The municipality of Lixfeld has a history stretching back at least to the Middle Ages. It was mentioned in the Codex Eberhardi, a compilation by a monk in Fulda in the twelfth century, and the mention was attested to by a later document, dating from 1238. This was Lixfeld's first documentary mention.

At that time, the village was also known as Lixfeld, but it has undergone several name changes over the centuries, having been known as Lykisvelt or Litzfeld, but now once again Lixfeld.

Lixfeld was part of the Wittengestein landholdings. Digs on the Kirchberg have revealed that sometime in the 9th or 10th century, a castle with a tower was built in the glen overlooking the old road. Lixfeld was also one of the oldest seats of an early mediaeval court of law and enjoyed something of a heyday at that time. The local Imperial count moved into the castle and held court under a great linden tree with the local freemen. The castle's masters also forced merchants using the road down below to pay tolls. Charcoal works were set up in the forests, and in the dales, bloomeries and smithies were busy smelting and working iron.

In 1238, the court was made a Zent (≈soke) of the Battenberg Counts, who then sold it to the Archbishop's Estate of Mainz. As of 1246, the von Lixfelds and the Dörings owned the court as joint inheritors.
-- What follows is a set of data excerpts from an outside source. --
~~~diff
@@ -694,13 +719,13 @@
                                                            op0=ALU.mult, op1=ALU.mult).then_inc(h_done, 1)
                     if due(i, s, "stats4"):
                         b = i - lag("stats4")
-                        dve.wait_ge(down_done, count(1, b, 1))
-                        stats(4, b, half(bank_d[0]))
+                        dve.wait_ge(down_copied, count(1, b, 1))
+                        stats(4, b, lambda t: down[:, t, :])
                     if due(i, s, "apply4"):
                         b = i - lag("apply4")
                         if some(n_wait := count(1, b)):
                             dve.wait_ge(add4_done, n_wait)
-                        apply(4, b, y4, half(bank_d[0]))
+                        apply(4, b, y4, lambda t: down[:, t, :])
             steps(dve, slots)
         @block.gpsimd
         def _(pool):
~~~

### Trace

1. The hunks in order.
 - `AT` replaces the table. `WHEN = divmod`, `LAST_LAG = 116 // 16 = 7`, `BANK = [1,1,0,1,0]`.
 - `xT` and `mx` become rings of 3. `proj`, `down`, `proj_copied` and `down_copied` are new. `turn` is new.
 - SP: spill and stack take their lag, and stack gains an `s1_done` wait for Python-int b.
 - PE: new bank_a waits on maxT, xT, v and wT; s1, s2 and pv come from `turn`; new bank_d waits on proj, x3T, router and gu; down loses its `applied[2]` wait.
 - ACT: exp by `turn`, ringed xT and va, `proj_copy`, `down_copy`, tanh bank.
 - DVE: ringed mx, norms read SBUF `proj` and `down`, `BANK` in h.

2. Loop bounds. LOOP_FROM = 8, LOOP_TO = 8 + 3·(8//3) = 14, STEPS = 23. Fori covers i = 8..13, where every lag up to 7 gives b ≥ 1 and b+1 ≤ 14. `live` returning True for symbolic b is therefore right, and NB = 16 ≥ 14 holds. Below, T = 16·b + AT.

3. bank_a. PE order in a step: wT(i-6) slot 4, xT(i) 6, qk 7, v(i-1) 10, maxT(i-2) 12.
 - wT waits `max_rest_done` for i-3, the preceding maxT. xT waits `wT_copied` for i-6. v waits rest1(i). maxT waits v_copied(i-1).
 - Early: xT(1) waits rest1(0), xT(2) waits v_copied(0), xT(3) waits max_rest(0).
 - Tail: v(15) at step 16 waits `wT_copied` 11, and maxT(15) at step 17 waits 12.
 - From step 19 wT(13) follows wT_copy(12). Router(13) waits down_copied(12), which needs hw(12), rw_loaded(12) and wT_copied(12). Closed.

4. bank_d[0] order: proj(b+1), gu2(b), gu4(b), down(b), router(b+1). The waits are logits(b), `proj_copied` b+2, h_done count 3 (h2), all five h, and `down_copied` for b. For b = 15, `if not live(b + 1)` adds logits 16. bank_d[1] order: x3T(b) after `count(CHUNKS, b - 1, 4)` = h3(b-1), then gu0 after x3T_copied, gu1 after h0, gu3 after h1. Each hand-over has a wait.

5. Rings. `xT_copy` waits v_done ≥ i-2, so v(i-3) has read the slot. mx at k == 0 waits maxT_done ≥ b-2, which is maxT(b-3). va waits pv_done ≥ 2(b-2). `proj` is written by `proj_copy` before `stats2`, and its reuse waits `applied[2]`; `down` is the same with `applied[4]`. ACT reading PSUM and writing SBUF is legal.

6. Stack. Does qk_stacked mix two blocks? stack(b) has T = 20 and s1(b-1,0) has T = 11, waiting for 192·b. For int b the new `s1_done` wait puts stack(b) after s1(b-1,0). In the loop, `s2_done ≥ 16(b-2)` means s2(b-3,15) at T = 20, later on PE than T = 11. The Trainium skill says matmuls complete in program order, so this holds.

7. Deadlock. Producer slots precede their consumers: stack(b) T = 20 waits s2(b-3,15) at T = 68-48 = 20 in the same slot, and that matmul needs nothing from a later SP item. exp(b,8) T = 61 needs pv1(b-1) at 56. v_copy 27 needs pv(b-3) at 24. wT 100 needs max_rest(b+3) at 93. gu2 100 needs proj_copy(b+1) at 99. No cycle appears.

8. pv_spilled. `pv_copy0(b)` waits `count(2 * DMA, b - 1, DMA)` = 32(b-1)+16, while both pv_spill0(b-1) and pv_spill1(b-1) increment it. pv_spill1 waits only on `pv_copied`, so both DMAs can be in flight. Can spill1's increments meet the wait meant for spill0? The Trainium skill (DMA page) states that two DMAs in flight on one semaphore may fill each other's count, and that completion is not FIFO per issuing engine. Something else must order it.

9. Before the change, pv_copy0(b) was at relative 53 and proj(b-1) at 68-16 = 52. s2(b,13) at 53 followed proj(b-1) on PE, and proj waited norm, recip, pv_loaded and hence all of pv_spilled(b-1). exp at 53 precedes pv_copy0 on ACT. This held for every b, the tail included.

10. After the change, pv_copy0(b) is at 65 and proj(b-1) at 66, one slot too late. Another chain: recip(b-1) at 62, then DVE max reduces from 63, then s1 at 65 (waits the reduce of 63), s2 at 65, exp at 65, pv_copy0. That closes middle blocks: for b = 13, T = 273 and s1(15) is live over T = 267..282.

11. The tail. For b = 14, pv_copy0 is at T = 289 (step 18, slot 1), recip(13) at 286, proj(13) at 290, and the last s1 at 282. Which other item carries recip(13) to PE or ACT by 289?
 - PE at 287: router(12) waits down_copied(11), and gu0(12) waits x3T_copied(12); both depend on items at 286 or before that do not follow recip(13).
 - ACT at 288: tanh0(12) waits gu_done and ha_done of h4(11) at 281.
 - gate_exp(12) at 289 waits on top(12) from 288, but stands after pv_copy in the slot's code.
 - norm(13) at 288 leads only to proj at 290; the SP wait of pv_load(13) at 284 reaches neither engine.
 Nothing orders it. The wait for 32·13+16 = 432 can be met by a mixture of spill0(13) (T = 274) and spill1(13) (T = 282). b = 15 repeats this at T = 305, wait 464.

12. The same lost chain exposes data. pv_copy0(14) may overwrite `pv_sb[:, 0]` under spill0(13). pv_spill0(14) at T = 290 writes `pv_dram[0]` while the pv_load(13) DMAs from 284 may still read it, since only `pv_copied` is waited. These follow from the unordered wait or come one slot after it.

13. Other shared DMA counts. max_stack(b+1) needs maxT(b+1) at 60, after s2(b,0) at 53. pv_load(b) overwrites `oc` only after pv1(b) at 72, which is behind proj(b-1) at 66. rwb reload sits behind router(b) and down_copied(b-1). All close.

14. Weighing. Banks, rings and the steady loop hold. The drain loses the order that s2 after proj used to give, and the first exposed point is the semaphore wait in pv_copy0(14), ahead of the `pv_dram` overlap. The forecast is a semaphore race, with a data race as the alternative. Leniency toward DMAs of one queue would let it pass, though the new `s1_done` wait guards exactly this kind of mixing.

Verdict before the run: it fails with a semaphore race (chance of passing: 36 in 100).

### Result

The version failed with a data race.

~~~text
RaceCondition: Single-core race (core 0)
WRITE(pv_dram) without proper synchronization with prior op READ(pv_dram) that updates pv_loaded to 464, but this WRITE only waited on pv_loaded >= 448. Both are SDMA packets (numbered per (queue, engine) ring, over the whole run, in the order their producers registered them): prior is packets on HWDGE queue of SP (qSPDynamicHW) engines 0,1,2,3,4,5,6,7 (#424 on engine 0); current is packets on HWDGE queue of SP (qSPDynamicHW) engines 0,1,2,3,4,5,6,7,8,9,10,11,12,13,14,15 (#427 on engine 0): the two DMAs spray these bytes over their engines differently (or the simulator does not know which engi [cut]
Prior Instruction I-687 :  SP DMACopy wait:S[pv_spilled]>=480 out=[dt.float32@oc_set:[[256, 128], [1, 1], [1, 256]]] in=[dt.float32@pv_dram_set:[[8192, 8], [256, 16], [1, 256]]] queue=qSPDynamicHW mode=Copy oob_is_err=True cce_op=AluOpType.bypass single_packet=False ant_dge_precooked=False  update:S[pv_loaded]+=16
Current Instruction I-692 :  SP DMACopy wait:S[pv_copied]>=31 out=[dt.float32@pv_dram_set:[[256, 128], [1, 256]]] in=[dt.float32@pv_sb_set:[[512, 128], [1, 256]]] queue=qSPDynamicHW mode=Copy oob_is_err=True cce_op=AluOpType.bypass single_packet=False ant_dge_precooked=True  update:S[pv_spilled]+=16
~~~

In 1321-23, the castle was remodelled for church purposes. A "pastor von Lykisuelt" was first mentioned in 1334 and a parish church in 1358. The church was under the Deaconate of Breidenbach and was under the patronage of the von Hohenfels and Döring families.

== Politics ==
The municipality is a member of the intercommunal Lahn-Dill-Bergland association.

=== Municipal council ===
After the municipal election on 6 March 2016, the council's seats were distributed thus:
- CDU: 7 seats
- SPD: 8 seats

- BGL/FWG (citizens' coalition): 8 seats

=== Coat of arms ===
The municipal arms might be described as party per fess, above in azure the Hessian lion striped argent and gules armed Or, langued gules, wearing a crown Or, below in argent three six-pointed stars gules.

The lion refers to the early Hessian lordliness, and the three stars stand for the three constituent municipalities within Angelburg.